The case involved the fallout from an MBO of the UK subsidiary of a Swedish parent. The management team were the current UK directors: the selling shareholders were wholly reliant on the management team for information about the target. Unfortunately, the court found that during the process, the management team had deliberately misled the sellers about the financial position of the target by giving them out-of-date information.
The selling shareholders won their claim for deceit against the directors, who were ordered to pay more than £6 million in damages. Crucially, although the emails with the misleading information were sent by only one of the management team, the court found all three directors to be guilty of deceit because on balance – given that none of them corrected the information – the court held they were likely to have been acting in concert.
However, the sellers did not succeed in their argument that the management team were in a fiduciary relationship with the selling shareholders – meaning that they would have to put the interests of the sellers ahead of their own interests. Instead, the court confirmed the general position in English law that – although the directors of a company do of course owe fiduciary duties to the company itself – they do not, simply by virtue of their office, owe fiduciary duties to directly to the shareholders.
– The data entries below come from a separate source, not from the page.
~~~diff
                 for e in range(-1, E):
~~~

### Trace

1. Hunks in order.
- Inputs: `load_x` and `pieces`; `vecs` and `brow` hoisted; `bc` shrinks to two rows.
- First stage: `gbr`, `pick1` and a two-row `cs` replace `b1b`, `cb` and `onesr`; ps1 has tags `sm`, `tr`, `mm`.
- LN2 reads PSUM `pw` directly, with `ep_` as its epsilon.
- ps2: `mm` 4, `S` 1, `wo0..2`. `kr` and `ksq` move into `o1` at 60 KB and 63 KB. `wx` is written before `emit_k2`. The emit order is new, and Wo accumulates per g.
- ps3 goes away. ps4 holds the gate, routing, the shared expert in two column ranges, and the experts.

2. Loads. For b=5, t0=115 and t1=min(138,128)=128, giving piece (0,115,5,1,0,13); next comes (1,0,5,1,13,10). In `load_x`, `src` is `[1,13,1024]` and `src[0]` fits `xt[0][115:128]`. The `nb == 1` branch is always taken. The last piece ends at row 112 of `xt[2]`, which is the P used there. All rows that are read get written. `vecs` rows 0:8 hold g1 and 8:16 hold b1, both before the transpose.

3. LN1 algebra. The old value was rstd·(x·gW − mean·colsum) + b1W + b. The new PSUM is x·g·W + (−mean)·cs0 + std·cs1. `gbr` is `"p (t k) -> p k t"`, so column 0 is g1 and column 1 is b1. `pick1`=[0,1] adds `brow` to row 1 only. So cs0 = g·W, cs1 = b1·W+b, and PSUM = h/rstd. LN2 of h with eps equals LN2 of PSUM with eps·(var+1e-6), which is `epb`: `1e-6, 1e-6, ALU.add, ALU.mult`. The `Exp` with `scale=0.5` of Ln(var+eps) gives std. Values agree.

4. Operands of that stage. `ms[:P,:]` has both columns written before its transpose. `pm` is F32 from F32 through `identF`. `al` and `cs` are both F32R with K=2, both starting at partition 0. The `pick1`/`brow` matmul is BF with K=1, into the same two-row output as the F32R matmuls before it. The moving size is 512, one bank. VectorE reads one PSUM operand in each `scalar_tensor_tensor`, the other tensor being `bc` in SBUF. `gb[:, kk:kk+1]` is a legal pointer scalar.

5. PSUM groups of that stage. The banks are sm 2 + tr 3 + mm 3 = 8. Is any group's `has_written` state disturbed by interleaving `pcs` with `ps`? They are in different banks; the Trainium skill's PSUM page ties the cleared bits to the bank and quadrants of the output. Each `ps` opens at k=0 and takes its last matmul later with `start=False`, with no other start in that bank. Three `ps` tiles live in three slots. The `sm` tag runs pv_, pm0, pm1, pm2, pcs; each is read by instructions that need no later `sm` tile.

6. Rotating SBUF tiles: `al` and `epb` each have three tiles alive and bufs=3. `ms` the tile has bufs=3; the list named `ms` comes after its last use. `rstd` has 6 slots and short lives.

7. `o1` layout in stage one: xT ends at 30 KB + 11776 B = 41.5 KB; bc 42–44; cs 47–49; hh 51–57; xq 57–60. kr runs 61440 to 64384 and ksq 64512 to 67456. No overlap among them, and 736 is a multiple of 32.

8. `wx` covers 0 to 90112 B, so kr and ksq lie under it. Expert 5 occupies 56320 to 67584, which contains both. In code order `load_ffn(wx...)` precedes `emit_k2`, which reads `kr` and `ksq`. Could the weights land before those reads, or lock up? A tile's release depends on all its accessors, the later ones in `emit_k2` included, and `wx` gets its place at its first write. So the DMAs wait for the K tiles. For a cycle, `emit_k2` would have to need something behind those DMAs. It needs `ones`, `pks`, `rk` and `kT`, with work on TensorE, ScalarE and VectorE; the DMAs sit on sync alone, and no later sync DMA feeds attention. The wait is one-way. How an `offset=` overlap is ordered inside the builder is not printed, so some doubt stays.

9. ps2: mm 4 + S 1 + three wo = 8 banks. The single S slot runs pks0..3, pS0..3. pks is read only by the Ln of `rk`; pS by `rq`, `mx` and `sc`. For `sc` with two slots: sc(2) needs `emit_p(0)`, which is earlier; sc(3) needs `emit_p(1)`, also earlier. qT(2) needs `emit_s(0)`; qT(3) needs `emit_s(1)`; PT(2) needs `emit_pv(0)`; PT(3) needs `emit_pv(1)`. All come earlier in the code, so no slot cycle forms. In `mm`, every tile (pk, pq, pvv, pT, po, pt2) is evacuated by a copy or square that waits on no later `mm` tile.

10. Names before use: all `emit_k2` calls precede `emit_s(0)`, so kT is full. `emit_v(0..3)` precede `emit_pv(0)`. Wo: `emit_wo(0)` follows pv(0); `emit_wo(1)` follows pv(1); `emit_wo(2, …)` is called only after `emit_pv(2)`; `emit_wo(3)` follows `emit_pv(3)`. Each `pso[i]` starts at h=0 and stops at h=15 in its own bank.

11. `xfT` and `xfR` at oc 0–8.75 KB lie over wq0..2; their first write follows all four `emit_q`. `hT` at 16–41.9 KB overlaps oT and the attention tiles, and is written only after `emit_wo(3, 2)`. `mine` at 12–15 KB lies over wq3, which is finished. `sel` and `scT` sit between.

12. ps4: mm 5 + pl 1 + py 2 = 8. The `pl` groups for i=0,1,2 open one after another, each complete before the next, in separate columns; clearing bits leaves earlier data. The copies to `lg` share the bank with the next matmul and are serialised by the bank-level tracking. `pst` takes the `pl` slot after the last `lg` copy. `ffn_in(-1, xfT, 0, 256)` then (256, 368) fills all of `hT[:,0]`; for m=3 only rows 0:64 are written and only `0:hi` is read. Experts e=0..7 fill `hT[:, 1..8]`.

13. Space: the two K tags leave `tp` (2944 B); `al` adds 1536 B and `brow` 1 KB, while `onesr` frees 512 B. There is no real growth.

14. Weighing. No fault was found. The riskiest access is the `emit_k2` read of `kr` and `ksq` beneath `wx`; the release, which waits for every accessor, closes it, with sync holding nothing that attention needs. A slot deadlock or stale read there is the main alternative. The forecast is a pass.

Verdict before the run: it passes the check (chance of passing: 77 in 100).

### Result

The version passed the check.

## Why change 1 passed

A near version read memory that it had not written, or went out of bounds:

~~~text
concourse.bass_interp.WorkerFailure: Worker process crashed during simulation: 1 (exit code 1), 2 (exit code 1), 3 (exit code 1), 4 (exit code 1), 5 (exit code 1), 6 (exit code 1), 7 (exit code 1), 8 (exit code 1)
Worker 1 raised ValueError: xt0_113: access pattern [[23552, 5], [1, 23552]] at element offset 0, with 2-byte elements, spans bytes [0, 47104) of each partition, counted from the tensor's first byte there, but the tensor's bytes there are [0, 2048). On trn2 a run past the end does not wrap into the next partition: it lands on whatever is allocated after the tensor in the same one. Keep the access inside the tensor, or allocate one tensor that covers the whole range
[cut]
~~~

They will only owe those duties where there is on the facts of the particular case a “special relationship” between the directors and shareholders. These circumstances most often occur where companies are small and closely held, where there is a family or other personal relationship between the parties, and where there is a particular transaction involved where the directors are dealing with the shareholders from which they stand to benefit personally. All three factors were not present in this case.
- If a member of the management team is aware that misleading information has been sent out, they should seek to correct it themselves: a failure to correct a misleading impression given by one of the team could lead to liability for the whole team.
- If the target company is closely held by members of a family, the directors may owe fiduciary duties directly to the shareholders meaning that they will be obliged to put the interests of the shareholders first.